Le colonel Ibrahima Khalil Condé, alors commandant de la 2ème Région Militaire de Labé, actuellement en poste dans les mêmes fonctions à Kindia, n’avait pas pu arrêter cette colère de la troupe.
«J’ai instruit le commandant de la 2ème Région Militaire de faire arrêter les tirs. J’ai vu le colonel demander aux soldats d’arrêter et d’attendre dans le camp. J’ai entendu les soldats dire qu’ils refusent», a ajouté le gouverneur de Labé.
Poursuivant son intervention, le gouverneur Sadou Keïta a expliqué au TMFS, que pendant ces 03 jours de violences, le commandement militaire qui était à la tête du Bataillon d’Infanterie de Mali n’a obéi ni à l’autorité civile qu’il constituait avec le préfet de Mali, ni à sa hiérarchie de la 2ème Région Militaire de Labé.

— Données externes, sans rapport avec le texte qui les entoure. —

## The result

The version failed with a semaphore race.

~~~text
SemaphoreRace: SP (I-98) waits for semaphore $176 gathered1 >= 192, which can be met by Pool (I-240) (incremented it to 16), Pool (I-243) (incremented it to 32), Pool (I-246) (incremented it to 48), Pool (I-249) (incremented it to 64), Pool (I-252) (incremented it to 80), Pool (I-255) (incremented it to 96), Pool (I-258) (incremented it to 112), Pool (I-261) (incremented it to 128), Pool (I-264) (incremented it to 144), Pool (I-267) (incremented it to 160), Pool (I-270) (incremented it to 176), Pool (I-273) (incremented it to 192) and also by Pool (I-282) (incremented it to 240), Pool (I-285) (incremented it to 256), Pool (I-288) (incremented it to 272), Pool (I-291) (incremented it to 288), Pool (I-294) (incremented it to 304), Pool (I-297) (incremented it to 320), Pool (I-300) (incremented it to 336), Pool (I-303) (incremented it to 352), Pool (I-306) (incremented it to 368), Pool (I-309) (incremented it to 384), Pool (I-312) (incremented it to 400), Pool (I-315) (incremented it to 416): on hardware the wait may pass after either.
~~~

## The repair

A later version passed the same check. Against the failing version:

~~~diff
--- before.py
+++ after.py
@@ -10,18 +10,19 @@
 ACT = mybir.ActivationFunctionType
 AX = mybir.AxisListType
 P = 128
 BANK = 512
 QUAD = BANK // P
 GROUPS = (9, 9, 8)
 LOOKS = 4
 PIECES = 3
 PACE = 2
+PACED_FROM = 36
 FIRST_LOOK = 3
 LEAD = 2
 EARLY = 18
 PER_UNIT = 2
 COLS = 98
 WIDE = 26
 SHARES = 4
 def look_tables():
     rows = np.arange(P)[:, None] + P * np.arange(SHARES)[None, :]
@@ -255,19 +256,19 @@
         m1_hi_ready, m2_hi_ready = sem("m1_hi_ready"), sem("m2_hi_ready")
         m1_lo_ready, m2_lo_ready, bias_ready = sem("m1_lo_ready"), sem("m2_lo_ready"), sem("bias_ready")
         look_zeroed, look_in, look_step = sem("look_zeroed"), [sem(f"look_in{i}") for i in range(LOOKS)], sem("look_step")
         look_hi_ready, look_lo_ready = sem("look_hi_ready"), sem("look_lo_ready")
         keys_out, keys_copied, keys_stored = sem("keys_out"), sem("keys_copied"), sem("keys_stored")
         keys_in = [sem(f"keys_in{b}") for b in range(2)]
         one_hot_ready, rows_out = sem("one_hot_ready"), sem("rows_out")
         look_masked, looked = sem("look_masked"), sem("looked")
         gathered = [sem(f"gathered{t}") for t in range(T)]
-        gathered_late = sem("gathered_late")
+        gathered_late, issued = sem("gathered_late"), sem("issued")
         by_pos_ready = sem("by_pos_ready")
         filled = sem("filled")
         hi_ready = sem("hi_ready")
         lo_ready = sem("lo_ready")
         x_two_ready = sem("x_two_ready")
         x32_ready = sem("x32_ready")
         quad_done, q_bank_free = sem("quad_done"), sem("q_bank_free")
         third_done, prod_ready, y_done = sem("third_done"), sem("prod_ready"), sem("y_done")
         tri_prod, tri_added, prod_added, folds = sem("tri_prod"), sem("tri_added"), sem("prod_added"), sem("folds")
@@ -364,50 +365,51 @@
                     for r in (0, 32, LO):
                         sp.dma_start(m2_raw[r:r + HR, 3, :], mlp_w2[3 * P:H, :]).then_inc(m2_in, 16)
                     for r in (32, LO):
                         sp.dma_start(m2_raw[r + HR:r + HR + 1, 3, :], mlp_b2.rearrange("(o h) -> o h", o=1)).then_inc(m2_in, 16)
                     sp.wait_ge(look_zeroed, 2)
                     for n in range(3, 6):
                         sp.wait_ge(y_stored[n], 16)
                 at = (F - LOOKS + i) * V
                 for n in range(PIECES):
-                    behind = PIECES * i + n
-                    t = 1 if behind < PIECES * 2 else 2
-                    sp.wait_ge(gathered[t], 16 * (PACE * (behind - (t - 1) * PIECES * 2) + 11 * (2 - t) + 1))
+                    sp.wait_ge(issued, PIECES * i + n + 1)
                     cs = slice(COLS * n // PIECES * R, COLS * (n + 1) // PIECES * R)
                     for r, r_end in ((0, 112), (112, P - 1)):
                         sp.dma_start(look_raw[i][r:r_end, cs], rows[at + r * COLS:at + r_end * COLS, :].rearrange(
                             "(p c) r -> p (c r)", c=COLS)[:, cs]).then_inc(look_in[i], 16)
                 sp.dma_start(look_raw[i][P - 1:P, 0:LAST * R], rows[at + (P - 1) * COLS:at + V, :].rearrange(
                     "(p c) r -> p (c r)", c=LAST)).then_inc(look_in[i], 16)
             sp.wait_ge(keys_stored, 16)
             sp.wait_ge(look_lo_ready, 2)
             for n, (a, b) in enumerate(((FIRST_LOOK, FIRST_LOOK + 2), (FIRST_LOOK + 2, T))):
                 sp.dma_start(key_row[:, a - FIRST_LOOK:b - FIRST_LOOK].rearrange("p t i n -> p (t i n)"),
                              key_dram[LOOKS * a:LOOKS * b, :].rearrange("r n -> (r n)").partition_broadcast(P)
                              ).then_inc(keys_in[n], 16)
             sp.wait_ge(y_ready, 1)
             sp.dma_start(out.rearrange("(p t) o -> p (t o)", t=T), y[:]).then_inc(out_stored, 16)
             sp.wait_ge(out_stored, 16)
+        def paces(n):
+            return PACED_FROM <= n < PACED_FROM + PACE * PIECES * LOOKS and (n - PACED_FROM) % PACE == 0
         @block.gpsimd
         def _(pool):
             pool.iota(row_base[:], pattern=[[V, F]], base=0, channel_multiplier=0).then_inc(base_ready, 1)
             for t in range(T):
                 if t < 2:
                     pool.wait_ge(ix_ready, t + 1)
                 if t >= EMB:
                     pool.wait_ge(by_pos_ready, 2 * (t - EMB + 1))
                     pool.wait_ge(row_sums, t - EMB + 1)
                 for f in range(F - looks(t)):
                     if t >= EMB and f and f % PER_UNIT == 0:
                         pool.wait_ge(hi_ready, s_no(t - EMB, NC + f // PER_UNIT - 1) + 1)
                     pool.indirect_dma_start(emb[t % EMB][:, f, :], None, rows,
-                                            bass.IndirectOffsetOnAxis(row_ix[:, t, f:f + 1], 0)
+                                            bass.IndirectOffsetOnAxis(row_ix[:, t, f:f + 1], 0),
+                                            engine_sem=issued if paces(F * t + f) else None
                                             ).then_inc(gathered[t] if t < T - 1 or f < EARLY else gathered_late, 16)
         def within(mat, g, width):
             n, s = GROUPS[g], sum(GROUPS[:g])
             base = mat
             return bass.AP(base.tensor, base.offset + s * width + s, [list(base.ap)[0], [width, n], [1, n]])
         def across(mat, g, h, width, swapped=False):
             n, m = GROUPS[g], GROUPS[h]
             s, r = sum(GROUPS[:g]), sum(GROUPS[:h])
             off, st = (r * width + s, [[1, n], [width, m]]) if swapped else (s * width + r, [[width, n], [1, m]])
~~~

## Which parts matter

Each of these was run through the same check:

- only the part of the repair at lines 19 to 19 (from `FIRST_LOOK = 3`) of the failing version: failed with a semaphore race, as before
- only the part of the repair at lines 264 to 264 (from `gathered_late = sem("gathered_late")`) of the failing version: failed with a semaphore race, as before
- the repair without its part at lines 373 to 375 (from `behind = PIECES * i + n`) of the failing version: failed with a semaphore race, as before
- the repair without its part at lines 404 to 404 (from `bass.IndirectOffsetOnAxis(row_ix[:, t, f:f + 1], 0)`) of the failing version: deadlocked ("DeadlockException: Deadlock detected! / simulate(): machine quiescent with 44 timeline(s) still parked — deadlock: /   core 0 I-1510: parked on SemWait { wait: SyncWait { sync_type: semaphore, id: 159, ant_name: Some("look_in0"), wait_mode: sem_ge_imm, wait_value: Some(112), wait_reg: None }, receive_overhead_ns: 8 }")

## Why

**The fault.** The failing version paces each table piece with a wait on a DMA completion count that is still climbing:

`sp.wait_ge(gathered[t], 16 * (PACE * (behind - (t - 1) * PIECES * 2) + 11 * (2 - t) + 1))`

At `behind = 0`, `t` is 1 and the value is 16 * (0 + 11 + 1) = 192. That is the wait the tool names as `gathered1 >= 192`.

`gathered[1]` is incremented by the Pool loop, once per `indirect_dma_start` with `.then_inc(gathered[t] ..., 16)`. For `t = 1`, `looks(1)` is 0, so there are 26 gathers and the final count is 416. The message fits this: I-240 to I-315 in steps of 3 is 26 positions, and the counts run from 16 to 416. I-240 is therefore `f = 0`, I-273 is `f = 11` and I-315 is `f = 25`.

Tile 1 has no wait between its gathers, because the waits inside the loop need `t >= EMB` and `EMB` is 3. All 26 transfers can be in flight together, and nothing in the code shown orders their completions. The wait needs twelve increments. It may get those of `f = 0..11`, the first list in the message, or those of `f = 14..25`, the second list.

En appui à ses déclarations, le gouverneur de Labé a cité plusieurs exemples, dont le plus éloquents est celui de dire, que malgré sa présence à Mali, le pillage des kiosques a continué au marché. Que c’est lorsqu’il a réalisé que le colonel Issa Camara et sa troupe ont placé la ville de Mali dans un contexte d’Etat de siège, qu’il a rendu compte à son ministre de tutelle.

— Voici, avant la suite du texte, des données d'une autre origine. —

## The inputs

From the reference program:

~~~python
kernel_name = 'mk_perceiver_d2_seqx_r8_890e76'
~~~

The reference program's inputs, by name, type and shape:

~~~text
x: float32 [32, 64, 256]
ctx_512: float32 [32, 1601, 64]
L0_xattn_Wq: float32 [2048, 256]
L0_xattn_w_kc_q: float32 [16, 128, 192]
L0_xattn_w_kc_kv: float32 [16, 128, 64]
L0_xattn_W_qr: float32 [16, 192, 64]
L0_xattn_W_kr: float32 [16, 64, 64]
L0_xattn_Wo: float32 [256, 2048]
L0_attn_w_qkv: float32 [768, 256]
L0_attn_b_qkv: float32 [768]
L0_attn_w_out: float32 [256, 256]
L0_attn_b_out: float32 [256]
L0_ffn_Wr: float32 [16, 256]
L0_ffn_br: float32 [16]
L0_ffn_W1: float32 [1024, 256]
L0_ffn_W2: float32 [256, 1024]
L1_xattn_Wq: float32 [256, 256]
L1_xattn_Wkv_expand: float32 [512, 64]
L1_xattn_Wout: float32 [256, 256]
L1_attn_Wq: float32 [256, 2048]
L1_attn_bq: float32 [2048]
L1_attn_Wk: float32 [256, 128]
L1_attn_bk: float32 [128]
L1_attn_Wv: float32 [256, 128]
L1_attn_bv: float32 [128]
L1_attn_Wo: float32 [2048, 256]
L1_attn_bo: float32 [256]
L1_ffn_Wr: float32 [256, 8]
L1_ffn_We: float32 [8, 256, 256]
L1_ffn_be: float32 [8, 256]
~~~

«J’ai dit à mon ministre que je ne peux plus gérer cette situation. Qu’on était en train de vivre une rébellion de la part des hommes en uniformes. J’ai demandé alors la conduite à tenir. Quelques 20 minutes après, le ministre m’a rappelé pour me demander de faire arrêter celui qui a été le premier à porter la main sur le jeune chauffeur et de rentrer avec le colonel Issa Camara à Labé».
Ce lundi matin, au moment où le gouverneur Sadou Keïta était à la disposition du Tribunal Militaire pour des questions d’éclaircissement, les avocats de la défense ont quitté la salle d’audience suite à des manquements dénoncés ici par Me Lanciné Sylla.
«A chaque fois que nous prenons la parole, nous sommes hués par le public, alors qu’un débat de ce genre ne peut pas se tenir sans la sérénité requise. Cela relève de la responsabilité du président du Tribunal, d’exercer la police et la direction des débats. Il laisse le public nous huer. Rien ne sert désormais à rester dans la salle d’audience», a indiqué la défense.
Cet incident malheureux, qui a perturbé l’audience du lundi matin, est banalisé par les avocats de la partie civile.
«Cela ne nécessite pas la colère des avocats de la défense. Nous sommes tous les jours devant les Tribunaux ici à l’intérieur ou à Conakry. Lorsqu’il y a certains propos, il arrive des fois que certains citoyens, dans le public, arrivent à réagir d’une certaine manière. Mais, par la suite, le président audiencier qui les ramène à l’ordre. Il leur demande de se taire», a réagi Me Thierno Souleymane Baldé, avocat à la Cour.
Il a fallu des démarches diplomatiques des avocats de la partie civile auprès de leurs homologues de la défense, pour que l’audience du jour reprenne après une suspension de plus de 45 minutes. Tous les acteurs concernés étaient revenus à des meilleurs sentiments.